Приехал я в Америку, попал в Техас. Дело было вот как: я мобилизовался из армии, естественно, искал работу. О том, что евреев с трудом берут на работу, я слышал, естественно, но считал, что именно ко мне это не относится, кого-нибудь другого не возьмут на работу, но как же меня не взять. Никаких связей у меня не было, я обращался туда, где, как я слышал, требуются переводчики. Я переводил, дело для меня нехитрое, поэтому я хотел работать переводчиком, этого достаточно. Я приходил в разные места, со мной разговаривали. Обычно устраивается такой легкий экзамен, давали что-нибудь перевести, все было нормально. А потом мне звонили из отдела кадров и говорили: знаете, этой должности уже нет, или мы вам позвоним. Умный человек сразу бы понял, что происходит. Короче говоря, я считал, что это все цепь каких-то непонятных случайностей. А так как связей никаких не было, то я буквально совался куда угодно в надежде, что будет какая-нибудь работа.

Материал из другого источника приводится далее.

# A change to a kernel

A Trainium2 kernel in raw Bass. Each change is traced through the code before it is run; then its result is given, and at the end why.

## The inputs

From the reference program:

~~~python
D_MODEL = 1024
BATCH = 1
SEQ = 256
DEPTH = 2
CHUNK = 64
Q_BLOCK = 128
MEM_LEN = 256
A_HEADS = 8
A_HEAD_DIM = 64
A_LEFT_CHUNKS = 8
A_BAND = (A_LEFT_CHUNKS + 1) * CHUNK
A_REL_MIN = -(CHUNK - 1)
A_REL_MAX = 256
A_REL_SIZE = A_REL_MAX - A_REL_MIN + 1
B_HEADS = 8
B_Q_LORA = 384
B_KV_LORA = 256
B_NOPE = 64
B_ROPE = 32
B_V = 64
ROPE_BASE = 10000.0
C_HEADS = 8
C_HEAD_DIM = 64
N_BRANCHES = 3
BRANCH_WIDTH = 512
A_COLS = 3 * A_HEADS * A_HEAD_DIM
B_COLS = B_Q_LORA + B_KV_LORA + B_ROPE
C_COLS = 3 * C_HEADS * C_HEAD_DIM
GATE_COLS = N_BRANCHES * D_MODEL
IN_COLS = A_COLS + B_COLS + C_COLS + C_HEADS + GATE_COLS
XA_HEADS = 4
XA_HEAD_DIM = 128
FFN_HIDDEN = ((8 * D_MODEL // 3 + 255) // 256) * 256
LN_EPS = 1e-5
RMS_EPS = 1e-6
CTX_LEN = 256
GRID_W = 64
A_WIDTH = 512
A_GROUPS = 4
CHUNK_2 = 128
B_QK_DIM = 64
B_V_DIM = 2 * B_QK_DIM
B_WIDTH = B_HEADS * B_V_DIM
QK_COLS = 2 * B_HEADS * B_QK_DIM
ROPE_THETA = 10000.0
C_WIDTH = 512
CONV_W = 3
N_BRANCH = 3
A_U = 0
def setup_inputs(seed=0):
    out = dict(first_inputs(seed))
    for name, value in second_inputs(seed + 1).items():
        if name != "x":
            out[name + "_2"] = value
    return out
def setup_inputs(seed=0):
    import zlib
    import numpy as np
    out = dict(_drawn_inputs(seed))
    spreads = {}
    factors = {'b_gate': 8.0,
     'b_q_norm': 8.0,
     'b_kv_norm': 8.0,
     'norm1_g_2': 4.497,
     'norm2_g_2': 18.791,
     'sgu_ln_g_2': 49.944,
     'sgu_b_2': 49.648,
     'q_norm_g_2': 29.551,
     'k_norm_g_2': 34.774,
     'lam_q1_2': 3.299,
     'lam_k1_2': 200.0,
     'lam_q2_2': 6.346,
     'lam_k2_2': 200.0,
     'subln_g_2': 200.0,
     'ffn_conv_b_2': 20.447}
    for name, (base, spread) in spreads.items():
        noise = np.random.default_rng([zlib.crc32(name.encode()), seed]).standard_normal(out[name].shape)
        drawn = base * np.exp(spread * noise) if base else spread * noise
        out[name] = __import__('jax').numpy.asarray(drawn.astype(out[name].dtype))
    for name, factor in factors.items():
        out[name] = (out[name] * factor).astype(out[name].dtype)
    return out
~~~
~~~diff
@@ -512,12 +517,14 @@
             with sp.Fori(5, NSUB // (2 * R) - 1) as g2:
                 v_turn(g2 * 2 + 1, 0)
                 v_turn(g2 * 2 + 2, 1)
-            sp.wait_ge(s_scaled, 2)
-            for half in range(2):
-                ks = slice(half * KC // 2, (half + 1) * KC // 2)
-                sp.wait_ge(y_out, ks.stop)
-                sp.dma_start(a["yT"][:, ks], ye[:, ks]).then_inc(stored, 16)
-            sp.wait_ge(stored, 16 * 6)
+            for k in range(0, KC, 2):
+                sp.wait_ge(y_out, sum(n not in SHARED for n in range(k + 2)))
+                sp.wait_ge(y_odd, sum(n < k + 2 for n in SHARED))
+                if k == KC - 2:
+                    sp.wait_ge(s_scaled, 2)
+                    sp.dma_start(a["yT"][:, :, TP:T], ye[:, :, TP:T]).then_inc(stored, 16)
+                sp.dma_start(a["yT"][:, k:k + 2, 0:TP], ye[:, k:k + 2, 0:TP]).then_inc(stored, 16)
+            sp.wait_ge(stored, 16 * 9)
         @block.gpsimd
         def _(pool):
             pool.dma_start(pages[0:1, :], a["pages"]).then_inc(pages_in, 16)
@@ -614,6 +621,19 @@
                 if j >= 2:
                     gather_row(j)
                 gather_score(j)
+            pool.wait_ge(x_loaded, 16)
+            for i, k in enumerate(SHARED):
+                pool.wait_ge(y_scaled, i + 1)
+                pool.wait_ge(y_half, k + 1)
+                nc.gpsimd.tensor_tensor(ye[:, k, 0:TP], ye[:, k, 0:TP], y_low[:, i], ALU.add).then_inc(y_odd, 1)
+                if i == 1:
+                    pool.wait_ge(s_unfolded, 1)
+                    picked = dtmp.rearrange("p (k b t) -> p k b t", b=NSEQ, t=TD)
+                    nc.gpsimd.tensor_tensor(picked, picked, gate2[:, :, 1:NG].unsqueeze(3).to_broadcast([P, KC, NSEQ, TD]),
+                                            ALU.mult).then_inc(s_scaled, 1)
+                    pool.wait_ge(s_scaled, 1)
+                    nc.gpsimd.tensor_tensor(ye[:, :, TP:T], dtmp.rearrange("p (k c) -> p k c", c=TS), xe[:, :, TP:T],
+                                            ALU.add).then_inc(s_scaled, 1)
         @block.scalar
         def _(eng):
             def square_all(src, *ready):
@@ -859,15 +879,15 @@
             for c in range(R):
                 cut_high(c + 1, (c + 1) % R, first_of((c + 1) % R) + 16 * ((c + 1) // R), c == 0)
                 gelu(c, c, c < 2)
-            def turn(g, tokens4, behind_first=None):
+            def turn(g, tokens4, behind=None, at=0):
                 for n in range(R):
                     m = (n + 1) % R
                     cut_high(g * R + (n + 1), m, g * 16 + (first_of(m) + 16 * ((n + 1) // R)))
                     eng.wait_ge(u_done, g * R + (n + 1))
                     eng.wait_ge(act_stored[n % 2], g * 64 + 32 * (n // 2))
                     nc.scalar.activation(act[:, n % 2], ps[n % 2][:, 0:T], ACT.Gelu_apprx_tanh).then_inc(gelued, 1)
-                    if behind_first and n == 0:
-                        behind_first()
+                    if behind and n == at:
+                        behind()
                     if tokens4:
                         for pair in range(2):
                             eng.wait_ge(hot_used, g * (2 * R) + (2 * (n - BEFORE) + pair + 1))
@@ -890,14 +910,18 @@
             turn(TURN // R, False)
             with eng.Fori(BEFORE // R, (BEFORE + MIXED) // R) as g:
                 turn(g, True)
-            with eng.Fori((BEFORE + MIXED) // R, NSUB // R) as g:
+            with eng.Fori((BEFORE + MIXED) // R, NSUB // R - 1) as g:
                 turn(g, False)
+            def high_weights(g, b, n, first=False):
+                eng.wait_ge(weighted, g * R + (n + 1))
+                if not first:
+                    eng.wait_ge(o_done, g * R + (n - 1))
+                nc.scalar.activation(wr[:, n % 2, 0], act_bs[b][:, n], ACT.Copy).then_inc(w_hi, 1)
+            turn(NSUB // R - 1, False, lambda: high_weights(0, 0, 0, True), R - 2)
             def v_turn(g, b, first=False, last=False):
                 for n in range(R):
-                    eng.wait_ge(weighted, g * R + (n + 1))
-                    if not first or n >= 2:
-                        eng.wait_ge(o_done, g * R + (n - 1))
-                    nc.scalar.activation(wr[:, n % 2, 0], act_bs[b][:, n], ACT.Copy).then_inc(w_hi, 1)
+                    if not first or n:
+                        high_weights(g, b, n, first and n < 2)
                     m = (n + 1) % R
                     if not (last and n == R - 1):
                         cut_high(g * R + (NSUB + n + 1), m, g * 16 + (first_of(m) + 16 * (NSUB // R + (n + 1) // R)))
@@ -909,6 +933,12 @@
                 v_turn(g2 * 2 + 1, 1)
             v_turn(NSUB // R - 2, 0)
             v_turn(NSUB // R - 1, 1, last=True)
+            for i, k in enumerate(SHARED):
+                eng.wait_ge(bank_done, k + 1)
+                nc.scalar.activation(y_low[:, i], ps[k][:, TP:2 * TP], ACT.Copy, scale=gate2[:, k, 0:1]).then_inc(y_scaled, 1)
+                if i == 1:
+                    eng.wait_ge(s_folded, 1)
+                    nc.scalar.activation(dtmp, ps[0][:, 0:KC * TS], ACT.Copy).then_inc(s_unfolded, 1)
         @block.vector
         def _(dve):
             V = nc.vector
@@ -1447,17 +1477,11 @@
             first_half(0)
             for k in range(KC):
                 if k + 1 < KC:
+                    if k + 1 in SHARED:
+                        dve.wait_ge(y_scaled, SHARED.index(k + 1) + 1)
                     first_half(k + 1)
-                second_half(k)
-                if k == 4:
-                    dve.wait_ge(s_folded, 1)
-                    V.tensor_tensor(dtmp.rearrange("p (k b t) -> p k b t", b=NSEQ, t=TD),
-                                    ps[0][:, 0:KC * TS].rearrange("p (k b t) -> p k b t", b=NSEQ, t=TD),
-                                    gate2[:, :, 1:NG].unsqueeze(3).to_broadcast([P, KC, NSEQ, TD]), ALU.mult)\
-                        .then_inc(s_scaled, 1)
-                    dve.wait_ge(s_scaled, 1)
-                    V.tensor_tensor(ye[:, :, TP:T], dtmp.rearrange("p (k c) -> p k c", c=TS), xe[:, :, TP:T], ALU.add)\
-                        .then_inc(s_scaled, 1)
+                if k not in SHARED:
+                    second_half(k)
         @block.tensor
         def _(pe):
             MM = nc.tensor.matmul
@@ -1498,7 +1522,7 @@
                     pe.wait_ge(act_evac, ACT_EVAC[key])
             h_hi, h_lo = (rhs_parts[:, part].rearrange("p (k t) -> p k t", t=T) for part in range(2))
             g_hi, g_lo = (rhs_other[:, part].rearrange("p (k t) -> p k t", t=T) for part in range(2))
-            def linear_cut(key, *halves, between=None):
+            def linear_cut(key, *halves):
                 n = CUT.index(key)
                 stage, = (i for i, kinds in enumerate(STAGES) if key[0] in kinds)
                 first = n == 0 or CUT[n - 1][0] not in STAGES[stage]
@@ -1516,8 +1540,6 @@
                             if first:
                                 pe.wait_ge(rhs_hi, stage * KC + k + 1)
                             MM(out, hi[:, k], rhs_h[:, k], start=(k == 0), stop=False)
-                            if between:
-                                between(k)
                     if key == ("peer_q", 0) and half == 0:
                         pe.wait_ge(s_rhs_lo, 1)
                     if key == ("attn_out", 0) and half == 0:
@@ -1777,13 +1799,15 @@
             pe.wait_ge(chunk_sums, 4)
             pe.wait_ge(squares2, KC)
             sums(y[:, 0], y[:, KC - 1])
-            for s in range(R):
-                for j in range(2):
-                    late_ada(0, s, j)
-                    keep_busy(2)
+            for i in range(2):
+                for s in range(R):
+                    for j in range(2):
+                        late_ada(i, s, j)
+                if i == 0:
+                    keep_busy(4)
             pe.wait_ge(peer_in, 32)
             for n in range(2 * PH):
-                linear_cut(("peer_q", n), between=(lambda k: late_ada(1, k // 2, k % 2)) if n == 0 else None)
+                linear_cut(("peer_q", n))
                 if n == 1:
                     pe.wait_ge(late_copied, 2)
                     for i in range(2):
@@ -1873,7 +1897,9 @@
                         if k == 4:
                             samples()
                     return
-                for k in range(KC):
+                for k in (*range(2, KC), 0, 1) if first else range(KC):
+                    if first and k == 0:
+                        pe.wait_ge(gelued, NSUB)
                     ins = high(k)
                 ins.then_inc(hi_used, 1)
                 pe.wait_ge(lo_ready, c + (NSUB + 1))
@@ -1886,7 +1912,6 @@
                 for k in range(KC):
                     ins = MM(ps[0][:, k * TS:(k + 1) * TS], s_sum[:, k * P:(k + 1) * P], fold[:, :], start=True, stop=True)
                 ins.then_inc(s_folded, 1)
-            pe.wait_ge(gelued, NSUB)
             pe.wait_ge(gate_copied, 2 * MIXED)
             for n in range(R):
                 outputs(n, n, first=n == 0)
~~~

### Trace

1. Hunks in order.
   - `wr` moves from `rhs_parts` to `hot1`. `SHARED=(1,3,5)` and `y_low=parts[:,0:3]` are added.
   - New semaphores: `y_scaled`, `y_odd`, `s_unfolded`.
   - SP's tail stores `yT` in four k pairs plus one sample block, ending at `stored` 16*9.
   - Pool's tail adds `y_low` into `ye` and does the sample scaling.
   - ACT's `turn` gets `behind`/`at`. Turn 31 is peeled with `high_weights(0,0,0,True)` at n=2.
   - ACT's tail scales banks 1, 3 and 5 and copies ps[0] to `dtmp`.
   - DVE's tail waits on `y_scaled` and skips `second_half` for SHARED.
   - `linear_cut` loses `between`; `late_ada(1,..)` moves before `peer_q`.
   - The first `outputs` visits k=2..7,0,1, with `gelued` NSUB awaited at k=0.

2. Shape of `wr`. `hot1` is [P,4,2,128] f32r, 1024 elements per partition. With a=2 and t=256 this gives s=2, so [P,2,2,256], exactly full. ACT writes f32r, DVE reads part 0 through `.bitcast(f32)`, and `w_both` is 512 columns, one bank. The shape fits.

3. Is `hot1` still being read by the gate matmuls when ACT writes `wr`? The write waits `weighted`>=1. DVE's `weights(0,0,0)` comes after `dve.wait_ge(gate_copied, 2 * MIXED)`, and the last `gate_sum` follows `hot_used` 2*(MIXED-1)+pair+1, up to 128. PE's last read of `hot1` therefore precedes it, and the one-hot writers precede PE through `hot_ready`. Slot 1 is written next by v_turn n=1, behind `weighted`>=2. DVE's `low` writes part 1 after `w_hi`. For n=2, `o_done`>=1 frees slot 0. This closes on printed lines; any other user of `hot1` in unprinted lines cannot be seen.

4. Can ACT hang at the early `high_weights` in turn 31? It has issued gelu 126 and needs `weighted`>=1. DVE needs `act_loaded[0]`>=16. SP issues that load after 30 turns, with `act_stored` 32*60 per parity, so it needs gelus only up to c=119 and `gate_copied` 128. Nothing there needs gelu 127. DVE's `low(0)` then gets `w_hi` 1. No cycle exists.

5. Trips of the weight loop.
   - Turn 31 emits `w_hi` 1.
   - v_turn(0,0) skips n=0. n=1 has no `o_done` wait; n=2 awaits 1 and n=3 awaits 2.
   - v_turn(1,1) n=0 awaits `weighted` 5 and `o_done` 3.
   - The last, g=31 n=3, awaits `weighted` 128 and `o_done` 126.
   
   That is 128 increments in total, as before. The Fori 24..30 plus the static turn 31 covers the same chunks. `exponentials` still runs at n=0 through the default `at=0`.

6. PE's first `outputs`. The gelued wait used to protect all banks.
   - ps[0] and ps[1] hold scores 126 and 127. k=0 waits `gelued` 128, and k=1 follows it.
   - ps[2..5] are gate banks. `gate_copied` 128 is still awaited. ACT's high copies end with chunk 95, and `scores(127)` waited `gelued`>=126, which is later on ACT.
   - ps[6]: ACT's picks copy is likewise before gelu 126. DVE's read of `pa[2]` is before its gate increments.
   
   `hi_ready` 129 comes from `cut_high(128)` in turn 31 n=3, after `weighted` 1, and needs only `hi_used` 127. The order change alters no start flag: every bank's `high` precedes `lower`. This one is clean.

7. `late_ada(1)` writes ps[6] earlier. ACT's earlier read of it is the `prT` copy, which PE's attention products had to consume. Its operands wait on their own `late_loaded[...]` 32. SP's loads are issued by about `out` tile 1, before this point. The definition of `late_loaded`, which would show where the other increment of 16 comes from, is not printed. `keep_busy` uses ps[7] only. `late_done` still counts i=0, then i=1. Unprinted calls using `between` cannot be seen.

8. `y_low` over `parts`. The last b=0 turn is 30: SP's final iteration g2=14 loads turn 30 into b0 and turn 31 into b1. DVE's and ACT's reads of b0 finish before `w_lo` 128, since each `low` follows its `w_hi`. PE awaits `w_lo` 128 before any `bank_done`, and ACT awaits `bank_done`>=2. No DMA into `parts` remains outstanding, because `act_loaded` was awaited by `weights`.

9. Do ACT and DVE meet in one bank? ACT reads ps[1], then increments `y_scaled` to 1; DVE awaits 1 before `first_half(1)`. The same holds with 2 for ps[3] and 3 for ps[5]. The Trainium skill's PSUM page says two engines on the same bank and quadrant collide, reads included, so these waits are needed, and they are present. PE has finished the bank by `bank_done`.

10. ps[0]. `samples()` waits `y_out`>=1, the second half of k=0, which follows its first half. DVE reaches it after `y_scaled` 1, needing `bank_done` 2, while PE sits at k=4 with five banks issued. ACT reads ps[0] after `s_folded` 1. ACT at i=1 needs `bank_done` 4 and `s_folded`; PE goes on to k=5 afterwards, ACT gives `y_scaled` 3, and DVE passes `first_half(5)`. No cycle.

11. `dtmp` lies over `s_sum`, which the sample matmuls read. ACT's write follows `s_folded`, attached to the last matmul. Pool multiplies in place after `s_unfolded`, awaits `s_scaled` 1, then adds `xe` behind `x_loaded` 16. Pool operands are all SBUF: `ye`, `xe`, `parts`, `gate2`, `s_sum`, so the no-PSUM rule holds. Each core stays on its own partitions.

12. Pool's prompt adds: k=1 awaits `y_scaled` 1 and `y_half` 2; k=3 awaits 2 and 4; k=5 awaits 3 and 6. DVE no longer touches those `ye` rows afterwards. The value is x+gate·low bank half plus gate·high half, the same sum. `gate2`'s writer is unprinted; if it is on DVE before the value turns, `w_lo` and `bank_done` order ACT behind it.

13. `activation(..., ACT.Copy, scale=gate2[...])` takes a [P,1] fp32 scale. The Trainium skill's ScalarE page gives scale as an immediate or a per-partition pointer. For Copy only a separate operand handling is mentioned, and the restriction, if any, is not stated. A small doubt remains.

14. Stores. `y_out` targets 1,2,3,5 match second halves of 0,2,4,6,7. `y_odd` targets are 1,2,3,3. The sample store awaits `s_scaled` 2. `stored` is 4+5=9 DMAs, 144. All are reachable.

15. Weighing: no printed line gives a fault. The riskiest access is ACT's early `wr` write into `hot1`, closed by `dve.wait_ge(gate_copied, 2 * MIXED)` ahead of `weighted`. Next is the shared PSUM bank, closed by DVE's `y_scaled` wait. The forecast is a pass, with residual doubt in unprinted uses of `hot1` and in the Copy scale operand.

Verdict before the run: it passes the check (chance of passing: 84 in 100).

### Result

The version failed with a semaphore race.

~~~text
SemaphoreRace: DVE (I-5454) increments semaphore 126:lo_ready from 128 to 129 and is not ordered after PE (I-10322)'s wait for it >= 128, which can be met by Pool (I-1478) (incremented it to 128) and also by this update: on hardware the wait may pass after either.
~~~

Как-то я пришел в Пушкинский дом, Институт русской литературы при Академии наук в Ленинграде, хотел поговорить с директором его Малышевым. Малышев был занят, у него был какой-то американец, оказался Сид Монас. Пока он с ним разговаривал, я выставку решил посмотреть. Вышел американец, мы с ним разговорились, и разговор продолжался всю оставшуюся жизнь. Пригласил к себе, познакомил с женой, он жил в гостинице «Ленинградская», бывшая «Англетер». Как-то у нас все и началось. Он был завкафедрой славистики Техасского университета и сказал: «А что тебе не поступить в Техасский университет?». Я уже тогда думал, что, видимо, придется эмигрировать, потому что после всех этих историй с поиском работы мысли мои стали работать в этом направлении. И я туда решил поступить. Я тогда рассуждал так: если что-то не запрещено по советскому законодательству, почему же нет? Нет такого закона, чтобы советским гражданам нельзя было поступать в американский университет, я такого закона никогда не видел, не слышал о нем. Короче, я решил, что так и сделаю.

Иван Толстой: То есть не выезжая из Советского Союза, поступить в американский университет?

Илья Левин: Да. Ведь не было же такого закона, чтобы не выезжая из Советского Союза, нельзя было поступать.

Иван Толстой: Такой дичи никто не мог придумать, конечно.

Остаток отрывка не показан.